La lecture protestante, plus méfiante envers toute idée de transmission ontologique, préfère y voir une continuité doctrinale et morale plutôt qu’une continuité sacramentelle. Le ministère devient alors un service confié par la communauté, non une participation durable à une mission reçue.


Le ministère : fonction ou configuration au Christ ?

C’est ici que la divergence apparaît dans toute sa netteté.
Dans la perspective protestante, le ministre est avant tout serviteur de la Parole ; son autorité est liée à la fidélité de sa prédication. Les gestes liturgiques qu’il accomplit n’ajoutent rien en eux-mêmes ; ils accompagnent la foi de l’assemblée.

Dans la perspective catholique, le ministre ordonné est configuré au Christ d’une manière stable, pour agir in persona Christi. Lorsqu’il célèbre l’Eucharistie, il ne parle pas seulement au nom de l’Église, mais au nom du Christ.

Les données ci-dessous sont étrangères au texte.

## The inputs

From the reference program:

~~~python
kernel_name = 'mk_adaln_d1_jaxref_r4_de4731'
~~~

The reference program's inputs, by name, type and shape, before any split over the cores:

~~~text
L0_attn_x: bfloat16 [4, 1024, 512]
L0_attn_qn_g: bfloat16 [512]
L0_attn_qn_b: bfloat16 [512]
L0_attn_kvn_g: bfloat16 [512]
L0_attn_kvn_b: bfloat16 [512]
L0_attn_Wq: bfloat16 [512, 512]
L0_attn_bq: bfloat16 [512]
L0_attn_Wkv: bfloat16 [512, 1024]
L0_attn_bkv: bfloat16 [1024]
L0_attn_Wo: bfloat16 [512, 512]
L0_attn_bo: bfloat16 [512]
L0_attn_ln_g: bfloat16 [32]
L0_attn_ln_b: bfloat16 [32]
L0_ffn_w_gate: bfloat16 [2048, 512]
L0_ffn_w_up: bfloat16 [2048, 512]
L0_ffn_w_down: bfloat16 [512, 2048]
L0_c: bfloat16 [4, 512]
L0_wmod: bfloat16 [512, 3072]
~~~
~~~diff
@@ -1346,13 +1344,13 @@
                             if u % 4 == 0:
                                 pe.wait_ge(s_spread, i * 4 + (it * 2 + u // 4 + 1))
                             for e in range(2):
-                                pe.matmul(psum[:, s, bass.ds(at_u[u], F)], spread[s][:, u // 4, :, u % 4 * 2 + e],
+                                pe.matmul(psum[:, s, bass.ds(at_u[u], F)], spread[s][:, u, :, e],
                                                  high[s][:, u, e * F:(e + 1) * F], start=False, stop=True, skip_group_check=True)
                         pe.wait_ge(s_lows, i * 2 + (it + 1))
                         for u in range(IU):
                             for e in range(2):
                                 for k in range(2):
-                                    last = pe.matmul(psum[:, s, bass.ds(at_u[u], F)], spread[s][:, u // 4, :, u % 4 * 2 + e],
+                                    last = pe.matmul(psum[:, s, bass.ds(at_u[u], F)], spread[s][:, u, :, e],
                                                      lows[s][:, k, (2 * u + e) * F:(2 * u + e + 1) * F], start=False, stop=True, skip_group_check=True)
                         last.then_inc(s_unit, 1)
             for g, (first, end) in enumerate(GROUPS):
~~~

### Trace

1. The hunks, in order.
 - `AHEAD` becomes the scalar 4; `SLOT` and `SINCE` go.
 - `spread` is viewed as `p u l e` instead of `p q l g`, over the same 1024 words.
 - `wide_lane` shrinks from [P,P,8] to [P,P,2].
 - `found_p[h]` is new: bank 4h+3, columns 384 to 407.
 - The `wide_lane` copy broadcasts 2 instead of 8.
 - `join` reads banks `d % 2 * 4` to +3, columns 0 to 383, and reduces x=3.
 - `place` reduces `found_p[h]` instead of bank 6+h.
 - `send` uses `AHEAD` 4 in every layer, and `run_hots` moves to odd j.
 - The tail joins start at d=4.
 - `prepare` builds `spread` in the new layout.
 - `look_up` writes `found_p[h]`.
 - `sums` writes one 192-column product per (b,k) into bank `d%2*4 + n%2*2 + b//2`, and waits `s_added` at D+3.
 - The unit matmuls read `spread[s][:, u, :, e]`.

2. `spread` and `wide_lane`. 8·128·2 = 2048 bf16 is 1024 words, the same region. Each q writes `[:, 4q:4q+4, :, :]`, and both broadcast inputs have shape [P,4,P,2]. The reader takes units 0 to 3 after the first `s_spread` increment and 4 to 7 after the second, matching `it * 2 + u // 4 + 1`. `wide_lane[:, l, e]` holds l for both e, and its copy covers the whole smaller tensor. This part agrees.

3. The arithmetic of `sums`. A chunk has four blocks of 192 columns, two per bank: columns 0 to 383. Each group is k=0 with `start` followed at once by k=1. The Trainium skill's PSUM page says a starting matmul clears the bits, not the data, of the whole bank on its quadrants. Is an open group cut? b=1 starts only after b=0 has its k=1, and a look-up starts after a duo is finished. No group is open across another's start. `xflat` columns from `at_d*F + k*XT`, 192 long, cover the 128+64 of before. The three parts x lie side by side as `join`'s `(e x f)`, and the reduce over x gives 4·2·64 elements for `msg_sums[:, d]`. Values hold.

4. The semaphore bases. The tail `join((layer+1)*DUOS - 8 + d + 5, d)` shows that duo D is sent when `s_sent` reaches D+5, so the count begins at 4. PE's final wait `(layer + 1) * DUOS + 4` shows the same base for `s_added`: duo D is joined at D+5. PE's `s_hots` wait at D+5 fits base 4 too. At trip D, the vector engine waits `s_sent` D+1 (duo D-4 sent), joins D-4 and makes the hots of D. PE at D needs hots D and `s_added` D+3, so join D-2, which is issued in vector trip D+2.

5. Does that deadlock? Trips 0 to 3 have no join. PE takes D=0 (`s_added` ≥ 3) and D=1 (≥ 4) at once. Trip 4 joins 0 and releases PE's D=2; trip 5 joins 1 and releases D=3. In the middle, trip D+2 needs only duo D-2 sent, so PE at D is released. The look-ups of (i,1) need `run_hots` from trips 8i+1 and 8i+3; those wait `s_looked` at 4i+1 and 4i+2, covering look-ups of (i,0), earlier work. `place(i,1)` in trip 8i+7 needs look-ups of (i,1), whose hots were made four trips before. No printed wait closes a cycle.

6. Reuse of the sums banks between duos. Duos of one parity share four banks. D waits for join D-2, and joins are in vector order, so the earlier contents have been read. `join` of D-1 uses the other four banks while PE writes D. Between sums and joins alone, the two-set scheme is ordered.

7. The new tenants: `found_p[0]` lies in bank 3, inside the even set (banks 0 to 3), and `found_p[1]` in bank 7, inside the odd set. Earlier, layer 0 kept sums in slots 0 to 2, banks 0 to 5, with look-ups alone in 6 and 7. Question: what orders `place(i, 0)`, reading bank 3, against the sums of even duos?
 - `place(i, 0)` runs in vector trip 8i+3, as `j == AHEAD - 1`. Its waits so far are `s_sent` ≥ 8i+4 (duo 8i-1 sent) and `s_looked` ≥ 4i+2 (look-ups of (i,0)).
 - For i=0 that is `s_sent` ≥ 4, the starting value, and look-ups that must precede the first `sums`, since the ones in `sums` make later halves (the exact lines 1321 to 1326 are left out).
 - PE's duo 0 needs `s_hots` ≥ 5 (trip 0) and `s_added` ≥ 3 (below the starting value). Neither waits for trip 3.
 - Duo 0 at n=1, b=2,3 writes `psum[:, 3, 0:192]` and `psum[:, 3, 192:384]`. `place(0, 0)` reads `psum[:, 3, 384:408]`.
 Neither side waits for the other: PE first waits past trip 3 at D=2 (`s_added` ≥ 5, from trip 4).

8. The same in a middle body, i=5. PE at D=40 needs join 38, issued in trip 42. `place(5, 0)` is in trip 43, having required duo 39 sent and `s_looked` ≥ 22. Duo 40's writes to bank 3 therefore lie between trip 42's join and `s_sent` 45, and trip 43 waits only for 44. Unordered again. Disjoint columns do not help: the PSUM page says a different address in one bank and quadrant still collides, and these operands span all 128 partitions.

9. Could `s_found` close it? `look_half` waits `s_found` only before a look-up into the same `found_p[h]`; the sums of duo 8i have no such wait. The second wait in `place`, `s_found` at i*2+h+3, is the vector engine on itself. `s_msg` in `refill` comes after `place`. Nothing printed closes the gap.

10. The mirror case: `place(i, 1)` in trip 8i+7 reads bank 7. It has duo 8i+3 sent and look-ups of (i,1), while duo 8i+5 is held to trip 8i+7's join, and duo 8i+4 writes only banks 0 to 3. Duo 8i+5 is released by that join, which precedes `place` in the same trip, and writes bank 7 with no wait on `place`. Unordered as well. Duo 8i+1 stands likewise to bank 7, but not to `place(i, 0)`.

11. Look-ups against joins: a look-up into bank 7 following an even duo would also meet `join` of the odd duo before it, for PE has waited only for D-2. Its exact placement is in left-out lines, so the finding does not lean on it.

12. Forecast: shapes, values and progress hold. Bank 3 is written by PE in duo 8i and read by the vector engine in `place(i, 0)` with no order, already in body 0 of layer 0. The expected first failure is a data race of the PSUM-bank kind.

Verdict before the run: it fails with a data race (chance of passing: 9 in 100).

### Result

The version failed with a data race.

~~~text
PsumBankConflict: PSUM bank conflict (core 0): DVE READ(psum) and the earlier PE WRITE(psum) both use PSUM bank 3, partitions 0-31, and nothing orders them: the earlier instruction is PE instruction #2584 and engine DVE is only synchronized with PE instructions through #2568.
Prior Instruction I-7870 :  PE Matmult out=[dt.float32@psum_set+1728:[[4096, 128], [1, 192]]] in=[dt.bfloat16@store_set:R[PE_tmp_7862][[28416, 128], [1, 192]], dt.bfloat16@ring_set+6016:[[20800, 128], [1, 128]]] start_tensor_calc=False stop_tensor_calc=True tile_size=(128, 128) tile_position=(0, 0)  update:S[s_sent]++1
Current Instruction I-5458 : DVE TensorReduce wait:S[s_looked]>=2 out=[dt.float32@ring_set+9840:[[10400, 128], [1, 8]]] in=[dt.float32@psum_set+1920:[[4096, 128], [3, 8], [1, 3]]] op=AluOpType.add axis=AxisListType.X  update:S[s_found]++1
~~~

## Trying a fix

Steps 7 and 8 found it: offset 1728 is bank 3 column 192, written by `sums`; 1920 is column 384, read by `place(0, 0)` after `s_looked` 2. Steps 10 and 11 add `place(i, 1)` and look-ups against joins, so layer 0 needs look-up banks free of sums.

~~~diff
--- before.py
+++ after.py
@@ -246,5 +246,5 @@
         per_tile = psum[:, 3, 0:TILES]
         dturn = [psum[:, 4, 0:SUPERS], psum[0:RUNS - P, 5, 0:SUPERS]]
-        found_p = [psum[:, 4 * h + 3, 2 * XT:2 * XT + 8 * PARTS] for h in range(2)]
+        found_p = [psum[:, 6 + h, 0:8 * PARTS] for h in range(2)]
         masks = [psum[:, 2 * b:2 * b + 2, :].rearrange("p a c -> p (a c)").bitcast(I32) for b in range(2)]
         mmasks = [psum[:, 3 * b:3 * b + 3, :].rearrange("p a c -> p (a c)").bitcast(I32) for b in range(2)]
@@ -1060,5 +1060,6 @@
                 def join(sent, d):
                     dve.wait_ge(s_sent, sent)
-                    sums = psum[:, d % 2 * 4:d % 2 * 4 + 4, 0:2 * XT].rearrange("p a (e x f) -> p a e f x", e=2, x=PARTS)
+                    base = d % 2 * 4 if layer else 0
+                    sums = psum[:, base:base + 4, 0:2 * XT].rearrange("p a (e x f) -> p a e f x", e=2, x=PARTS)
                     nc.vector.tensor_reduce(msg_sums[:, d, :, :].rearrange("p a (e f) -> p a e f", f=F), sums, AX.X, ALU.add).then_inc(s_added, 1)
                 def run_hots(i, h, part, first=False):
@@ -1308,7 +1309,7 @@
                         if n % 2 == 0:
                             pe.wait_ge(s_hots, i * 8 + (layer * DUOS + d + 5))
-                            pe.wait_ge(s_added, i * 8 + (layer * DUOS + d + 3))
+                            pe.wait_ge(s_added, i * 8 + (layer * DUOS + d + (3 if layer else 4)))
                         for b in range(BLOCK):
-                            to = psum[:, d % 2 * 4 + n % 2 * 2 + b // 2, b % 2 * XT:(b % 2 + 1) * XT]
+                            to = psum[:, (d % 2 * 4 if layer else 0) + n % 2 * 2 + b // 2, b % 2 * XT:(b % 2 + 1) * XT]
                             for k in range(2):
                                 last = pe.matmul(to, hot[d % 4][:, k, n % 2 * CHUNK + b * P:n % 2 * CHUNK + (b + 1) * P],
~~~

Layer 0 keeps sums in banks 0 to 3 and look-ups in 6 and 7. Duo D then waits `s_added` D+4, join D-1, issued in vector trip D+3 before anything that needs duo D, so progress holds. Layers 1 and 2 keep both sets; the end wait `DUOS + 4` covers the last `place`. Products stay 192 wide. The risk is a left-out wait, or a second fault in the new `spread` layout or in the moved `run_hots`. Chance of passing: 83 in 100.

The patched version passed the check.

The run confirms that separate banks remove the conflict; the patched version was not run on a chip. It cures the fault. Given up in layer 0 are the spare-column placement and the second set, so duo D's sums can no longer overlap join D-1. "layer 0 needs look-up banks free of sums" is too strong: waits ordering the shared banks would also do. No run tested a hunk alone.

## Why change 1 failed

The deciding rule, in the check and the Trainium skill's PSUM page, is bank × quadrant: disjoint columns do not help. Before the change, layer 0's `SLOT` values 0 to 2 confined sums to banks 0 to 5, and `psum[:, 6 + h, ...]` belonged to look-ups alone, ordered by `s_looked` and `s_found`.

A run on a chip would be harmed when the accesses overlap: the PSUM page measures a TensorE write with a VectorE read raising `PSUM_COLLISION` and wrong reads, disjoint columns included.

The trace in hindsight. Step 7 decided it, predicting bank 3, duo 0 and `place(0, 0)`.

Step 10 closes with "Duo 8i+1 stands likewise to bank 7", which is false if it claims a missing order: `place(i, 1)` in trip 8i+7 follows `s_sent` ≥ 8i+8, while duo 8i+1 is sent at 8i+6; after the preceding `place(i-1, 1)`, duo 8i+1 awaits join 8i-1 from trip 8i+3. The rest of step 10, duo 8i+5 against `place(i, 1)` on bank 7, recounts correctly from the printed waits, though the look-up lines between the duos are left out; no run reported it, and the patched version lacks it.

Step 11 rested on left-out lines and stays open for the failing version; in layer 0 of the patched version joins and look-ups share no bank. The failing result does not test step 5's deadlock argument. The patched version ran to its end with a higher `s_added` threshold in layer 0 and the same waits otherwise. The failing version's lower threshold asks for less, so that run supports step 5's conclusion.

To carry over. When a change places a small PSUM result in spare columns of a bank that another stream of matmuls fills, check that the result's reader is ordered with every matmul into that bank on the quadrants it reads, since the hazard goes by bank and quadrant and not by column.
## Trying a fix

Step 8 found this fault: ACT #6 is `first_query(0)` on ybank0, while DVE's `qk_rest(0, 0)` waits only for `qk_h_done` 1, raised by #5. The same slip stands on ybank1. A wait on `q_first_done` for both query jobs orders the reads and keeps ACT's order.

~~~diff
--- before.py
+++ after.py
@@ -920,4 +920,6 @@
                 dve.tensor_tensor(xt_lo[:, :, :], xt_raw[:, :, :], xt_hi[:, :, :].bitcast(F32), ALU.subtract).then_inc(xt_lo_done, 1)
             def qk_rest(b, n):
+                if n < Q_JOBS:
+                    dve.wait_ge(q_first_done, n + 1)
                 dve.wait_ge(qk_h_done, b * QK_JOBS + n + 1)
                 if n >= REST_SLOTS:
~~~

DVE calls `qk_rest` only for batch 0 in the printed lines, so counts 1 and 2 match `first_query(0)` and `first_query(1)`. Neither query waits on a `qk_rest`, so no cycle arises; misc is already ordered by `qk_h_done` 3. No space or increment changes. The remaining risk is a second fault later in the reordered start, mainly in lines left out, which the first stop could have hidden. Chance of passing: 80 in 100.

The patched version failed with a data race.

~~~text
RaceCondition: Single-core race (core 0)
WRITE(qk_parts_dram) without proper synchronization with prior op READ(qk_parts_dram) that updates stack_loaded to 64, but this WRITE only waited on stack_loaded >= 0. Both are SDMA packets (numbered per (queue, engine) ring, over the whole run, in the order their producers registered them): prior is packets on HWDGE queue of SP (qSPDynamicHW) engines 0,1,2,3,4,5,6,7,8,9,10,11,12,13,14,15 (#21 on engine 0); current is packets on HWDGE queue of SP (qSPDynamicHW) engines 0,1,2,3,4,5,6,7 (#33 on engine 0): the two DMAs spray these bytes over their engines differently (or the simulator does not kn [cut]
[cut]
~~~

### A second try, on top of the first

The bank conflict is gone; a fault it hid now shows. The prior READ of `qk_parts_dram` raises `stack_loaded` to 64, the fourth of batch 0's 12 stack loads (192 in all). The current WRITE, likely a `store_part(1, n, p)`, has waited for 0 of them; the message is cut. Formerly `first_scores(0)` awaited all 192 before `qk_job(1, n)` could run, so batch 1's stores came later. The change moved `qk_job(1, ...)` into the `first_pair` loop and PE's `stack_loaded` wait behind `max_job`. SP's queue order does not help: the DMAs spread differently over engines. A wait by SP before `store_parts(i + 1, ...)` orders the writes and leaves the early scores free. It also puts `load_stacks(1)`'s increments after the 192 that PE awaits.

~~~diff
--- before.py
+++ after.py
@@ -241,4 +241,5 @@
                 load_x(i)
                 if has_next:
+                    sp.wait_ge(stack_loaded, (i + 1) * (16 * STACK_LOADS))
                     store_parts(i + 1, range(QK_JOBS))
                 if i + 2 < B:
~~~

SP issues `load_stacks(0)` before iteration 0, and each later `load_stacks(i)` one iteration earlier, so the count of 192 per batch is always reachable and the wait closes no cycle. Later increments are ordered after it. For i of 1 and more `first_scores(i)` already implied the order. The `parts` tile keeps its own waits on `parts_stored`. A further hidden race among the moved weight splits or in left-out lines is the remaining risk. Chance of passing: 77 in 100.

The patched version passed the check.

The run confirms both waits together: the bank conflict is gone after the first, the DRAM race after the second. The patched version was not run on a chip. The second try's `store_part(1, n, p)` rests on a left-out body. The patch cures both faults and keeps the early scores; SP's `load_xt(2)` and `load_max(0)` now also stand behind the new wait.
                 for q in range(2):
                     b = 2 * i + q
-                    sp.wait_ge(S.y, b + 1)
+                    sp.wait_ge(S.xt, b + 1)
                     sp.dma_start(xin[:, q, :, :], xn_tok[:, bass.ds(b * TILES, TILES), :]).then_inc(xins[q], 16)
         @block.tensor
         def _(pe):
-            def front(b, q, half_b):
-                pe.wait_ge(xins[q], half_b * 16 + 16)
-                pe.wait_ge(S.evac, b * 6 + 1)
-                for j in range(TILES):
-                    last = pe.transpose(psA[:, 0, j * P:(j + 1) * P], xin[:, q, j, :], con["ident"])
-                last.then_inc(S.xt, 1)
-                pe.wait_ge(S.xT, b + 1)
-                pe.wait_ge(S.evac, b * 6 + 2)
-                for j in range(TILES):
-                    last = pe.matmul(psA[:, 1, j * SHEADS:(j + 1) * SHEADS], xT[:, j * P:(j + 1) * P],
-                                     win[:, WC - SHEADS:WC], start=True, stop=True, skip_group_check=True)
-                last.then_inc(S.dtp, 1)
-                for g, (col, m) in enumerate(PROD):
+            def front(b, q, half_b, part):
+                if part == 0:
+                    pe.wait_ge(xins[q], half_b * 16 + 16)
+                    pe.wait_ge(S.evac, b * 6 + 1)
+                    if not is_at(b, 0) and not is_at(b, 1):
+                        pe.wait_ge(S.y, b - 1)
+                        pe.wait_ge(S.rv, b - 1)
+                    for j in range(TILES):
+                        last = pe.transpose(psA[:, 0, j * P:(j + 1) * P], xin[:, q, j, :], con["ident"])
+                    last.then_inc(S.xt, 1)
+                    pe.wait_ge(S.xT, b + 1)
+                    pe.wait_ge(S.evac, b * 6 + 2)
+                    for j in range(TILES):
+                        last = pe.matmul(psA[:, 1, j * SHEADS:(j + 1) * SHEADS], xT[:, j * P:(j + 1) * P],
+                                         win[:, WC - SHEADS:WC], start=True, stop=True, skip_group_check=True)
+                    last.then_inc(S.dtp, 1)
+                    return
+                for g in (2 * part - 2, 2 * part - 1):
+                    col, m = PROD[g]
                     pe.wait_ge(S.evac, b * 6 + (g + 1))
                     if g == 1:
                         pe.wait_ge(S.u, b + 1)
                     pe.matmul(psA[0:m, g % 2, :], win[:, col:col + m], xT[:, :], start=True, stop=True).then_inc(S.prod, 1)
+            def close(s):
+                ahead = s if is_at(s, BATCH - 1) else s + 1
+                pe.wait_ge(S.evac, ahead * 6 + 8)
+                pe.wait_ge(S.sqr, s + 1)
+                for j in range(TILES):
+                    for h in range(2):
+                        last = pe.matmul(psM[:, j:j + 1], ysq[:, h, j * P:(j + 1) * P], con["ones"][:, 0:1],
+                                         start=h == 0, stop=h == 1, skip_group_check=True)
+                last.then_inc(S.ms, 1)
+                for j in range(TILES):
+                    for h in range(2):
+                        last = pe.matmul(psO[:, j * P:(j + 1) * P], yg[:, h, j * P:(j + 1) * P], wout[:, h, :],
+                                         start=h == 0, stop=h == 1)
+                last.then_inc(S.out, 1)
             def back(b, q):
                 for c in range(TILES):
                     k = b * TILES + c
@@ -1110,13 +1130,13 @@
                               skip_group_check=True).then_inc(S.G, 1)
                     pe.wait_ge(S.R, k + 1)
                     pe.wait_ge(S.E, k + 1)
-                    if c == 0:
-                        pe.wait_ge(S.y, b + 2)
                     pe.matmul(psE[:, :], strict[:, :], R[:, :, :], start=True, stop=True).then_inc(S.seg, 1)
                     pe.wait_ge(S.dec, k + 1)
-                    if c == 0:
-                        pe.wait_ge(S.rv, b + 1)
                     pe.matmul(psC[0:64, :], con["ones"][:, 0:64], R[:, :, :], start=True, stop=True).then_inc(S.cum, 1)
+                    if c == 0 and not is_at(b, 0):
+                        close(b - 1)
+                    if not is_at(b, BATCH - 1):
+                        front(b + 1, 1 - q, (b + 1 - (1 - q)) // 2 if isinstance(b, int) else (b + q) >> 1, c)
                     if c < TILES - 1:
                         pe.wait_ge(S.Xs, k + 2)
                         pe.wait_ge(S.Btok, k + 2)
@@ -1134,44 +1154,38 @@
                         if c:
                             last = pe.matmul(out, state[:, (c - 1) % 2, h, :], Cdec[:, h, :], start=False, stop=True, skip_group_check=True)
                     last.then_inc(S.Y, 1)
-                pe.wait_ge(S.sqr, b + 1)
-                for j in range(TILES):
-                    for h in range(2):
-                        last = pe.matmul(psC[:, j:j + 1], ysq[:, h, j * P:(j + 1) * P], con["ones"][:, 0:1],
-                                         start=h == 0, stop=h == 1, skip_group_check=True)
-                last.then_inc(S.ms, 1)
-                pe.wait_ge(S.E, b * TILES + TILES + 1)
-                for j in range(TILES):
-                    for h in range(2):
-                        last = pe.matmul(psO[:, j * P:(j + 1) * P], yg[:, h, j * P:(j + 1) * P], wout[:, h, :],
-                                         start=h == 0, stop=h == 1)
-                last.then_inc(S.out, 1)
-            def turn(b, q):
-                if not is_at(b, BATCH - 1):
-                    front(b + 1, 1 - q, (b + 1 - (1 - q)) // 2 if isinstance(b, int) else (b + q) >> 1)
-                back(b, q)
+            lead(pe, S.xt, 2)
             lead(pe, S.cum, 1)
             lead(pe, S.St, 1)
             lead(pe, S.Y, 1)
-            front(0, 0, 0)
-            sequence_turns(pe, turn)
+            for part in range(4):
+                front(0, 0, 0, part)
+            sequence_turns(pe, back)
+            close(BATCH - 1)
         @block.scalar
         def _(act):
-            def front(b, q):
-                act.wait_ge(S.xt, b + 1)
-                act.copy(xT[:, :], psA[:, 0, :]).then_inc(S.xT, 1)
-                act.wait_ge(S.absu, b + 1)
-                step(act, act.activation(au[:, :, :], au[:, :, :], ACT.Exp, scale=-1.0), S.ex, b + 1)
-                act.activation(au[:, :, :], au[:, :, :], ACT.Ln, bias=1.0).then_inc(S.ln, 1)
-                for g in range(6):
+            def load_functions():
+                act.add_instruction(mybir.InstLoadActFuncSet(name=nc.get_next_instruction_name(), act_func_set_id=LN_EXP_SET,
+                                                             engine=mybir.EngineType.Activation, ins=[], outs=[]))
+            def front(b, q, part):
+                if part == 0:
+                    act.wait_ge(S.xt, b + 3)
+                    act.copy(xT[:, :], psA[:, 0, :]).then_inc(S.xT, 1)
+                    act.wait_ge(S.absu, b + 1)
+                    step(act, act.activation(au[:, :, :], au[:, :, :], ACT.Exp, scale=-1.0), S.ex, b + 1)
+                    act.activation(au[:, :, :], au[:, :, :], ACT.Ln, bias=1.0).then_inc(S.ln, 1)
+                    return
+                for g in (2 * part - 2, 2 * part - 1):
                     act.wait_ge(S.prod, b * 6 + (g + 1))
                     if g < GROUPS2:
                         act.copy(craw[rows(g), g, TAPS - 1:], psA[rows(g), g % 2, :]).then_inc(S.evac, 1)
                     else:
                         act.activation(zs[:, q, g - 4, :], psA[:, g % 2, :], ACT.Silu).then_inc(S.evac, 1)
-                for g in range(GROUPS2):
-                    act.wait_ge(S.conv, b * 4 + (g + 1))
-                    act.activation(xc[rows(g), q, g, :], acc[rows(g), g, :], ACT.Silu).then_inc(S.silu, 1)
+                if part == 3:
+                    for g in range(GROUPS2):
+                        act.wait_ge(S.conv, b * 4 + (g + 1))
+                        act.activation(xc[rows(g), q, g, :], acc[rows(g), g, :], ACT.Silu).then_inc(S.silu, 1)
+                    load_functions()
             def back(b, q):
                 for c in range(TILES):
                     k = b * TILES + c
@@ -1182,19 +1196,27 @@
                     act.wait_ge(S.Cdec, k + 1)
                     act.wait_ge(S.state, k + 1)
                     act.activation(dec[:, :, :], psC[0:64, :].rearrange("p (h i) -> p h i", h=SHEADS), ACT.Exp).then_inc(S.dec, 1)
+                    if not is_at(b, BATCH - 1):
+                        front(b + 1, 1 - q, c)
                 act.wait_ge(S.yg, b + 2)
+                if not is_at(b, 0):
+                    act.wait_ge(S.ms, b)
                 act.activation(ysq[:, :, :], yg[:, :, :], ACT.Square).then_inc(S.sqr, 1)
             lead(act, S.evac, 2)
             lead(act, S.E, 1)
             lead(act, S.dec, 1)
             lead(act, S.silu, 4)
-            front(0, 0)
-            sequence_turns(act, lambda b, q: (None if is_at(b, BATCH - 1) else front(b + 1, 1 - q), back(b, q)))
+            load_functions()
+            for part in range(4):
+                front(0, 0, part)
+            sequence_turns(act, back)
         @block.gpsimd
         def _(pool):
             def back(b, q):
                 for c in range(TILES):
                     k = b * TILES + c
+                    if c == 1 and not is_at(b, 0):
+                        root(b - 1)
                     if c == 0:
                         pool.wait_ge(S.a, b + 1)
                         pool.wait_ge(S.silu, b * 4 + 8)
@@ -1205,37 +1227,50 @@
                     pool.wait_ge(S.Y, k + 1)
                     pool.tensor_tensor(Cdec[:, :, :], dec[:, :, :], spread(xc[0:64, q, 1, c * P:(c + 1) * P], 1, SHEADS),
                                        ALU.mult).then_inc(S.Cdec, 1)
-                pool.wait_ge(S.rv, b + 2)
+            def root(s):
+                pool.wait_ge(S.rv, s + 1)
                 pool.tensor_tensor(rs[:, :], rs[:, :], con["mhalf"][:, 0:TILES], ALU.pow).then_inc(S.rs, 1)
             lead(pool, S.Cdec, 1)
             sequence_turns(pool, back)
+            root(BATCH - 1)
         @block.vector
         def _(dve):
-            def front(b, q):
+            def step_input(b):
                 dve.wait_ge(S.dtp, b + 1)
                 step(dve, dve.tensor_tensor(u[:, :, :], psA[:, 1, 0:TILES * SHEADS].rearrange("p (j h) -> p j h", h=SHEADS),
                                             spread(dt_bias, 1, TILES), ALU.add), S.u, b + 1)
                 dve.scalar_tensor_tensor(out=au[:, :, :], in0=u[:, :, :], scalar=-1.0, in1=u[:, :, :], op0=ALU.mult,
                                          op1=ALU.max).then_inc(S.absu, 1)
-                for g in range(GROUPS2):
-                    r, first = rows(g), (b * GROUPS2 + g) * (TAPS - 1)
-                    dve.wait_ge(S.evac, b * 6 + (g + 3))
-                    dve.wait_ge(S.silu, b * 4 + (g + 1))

Luc 22,19 et les épîtres à Timothée convergent alors pour fonder une même réalité : un ministère reçu, transmis, et ordonné à la sanctification du peuple de Dieu.


Une cohérence incarnée

Il est remarquable que ces textes, si sobres, s’accordent avec l’ensemble de la logique catholique :

  • un Christ qui agit par des hommes qu’Il choisit,
  • une Église qui ne se contente pas d’annoncer, mais qui administre des dons,
  • des gestes visibles qui communiquent une grâce invisible.

La lecture protestante, soucieuse de préserver la souveraineté immédiate de la grâce, tend à désamorcer cette logique en réduisant les gestes à leur valeur symbolique. La lecture catholique, elle, accepte que Dieu ait voulu lier son action à des signes et à des ministres, sans pour autant limiter sa liberté.


Conclusion

Ainsi compris, Luc 22,19, 1 Timothée 5,22 et 2 Timothée 1,6 ne sont pas des textes disparates, mais les jalons d’une même réalité : le Christ confie à son Église non seulement des rites à célébrer, mais des hommes appelés à les accomplir en son nom, par un don reçu et transmis.

La question ultime demeure alors la même que pour les autres sacrements :

le Christ a-t-il voulu une Église où tout repose sur l’initiative intérieure des croyants,
ou une Église où sa grâce passe aussi par des ministres visiblement institués ?

Dans la perspective catholique, ces textes ne répondent pas par un traité, mais par une pratique reçue, transmise et fidèlement gardée — et c’est précisément dans cette fidélité silencieuse que le sacrement de l’Ordre trouve son fondement le plus solide.